Collected data
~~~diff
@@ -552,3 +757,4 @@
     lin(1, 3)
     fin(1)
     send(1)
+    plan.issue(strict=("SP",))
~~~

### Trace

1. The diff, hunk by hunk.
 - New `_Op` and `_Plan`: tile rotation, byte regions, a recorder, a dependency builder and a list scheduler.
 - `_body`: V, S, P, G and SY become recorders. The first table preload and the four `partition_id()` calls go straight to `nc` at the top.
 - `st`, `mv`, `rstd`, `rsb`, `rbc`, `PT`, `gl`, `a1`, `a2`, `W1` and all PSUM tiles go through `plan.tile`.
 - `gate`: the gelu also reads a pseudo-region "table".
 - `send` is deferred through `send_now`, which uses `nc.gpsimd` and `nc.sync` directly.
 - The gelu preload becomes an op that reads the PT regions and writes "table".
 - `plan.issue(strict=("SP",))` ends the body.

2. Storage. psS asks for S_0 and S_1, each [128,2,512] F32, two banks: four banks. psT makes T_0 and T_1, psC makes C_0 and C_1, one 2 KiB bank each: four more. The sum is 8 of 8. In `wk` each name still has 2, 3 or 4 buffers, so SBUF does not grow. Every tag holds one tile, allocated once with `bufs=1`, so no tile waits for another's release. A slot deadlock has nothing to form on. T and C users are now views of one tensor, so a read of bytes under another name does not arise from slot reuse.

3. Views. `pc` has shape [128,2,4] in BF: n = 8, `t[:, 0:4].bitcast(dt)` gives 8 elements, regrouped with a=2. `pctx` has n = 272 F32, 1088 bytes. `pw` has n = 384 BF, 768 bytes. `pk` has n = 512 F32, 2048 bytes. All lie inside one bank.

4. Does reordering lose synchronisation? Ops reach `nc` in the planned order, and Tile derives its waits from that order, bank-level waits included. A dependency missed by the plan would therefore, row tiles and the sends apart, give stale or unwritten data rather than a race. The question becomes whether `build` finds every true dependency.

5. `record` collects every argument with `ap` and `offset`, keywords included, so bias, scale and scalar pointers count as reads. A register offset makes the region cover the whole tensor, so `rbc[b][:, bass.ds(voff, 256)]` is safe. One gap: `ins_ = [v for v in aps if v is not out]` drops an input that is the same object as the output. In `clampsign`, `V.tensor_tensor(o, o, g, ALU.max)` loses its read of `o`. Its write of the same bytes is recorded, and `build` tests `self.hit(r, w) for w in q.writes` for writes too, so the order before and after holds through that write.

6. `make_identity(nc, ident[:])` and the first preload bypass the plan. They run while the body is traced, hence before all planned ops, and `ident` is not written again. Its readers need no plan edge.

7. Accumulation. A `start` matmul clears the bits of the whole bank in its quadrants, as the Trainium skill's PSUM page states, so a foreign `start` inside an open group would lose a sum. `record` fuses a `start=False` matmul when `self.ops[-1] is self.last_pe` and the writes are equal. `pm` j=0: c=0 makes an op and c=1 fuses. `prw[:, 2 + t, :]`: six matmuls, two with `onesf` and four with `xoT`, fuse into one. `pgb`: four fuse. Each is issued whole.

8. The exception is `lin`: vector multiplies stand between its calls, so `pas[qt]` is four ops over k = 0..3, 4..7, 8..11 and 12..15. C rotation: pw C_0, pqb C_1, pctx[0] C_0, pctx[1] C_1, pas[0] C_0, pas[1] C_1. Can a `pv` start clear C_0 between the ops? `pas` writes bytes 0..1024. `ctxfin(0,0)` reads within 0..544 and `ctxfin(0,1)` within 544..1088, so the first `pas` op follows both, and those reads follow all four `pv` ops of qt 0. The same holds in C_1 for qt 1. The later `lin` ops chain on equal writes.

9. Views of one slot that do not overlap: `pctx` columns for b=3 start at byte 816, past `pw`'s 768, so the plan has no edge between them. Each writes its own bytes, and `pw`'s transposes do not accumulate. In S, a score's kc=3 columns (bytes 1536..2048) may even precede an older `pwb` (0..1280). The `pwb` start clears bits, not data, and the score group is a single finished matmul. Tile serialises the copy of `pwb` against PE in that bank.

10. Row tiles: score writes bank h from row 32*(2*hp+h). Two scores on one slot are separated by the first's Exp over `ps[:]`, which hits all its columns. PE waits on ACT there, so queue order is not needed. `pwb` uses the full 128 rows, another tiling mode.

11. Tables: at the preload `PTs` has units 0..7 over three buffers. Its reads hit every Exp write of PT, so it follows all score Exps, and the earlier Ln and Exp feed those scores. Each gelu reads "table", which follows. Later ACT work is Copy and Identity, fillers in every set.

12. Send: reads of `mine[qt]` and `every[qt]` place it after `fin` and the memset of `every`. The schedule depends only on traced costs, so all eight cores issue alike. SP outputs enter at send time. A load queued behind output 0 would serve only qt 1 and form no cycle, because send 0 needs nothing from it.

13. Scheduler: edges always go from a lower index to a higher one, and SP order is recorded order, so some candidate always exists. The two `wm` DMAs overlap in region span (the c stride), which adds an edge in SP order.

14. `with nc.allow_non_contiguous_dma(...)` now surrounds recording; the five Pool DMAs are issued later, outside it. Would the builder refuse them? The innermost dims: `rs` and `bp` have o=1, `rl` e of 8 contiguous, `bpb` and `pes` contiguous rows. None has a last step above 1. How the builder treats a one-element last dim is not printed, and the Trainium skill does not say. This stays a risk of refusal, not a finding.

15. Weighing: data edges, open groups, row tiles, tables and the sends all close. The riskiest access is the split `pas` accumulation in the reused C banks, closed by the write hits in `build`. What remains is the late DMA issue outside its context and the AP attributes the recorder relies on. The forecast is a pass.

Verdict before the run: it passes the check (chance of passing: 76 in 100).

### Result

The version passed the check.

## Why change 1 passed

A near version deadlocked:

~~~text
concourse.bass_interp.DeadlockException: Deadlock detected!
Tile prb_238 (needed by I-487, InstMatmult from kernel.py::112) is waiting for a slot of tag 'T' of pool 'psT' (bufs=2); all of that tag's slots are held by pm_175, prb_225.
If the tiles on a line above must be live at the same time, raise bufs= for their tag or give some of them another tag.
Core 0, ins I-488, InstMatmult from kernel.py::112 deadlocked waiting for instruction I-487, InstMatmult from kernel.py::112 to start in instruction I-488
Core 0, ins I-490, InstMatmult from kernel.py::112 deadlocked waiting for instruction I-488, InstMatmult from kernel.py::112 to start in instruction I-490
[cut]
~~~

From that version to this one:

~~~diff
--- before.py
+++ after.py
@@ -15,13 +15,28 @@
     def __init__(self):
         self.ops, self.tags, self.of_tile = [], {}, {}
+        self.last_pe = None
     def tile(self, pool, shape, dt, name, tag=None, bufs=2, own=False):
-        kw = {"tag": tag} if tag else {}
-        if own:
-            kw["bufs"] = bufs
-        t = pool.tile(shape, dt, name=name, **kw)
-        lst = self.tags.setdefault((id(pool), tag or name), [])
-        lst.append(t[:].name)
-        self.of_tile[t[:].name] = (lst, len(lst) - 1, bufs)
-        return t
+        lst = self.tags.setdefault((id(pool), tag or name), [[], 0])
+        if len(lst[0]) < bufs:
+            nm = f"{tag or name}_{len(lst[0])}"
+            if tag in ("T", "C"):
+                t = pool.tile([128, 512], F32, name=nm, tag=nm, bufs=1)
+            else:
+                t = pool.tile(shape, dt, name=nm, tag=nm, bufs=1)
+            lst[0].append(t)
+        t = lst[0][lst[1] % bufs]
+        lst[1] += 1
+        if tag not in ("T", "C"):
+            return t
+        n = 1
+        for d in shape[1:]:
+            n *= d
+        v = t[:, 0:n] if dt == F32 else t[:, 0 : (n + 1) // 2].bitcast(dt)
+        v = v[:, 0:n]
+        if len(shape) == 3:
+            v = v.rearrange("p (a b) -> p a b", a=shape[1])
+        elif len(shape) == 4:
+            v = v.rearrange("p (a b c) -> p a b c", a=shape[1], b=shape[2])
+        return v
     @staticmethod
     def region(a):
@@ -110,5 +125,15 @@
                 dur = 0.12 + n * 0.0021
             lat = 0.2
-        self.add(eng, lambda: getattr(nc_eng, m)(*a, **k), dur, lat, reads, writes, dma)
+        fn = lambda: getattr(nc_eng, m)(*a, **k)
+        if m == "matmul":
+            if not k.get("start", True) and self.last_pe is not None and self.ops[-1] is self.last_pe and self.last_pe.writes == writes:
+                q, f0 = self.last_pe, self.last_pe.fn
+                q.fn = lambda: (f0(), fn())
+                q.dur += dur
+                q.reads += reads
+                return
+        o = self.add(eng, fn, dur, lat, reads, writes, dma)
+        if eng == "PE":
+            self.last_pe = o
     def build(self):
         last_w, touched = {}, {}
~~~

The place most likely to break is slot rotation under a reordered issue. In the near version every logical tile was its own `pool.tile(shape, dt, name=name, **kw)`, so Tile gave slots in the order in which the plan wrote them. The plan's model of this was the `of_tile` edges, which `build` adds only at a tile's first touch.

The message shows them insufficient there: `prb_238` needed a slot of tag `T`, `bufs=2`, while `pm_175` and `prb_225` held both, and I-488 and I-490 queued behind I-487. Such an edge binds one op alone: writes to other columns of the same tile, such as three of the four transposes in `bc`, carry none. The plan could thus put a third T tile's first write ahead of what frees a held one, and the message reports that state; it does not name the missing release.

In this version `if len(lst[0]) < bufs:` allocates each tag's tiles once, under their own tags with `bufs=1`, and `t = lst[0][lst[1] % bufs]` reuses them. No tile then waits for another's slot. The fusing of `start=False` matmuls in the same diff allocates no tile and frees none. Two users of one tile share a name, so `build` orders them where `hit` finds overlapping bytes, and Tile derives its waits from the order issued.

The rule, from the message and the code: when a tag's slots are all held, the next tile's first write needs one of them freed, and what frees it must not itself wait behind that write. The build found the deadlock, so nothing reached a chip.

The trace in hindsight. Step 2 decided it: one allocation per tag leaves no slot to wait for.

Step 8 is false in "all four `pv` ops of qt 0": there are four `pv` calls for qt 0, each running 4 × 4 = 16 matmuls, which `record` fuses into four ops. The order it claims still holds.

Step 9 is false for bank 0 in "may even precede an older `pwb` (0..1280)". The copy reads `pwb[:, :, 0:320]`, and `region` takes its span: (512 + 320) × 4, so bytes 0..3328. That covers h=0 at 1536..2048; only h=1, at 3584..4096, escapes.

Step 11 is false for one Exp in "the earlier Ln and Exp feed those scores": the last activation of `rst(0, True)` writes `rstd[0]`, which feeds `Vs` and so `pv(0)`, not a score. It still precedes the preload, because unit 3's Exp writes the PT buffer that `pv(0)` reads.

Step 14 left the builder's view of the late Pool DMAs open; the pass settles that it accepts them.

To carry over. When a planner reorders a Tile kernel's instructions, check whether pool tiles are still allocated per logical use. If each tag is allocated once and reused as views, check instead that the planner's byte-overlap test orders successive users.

Description of the task> All lines above from the one with "at the top." to the one with "is deferred through", inclusive, should be copied exactly, and no other lines.

Written solution>
 - `_body`: V, S, P, G and SY become recorders. The first table preload and the four `partition_id()` calls go straight to `nc` at the top.
 - `st`, `mv`, `rstd`, `rsb`, `rbc`, `PT`, `gl`, `a1`, `a2`, `W1` and all PSUM tiles go through `plan.tile`.
 - `gate`: the gelu also reads a pseudo-region "table".
 - `send` is deferred through `send_now`, which uses `nc.gpsimd` and `nc.sync` directly.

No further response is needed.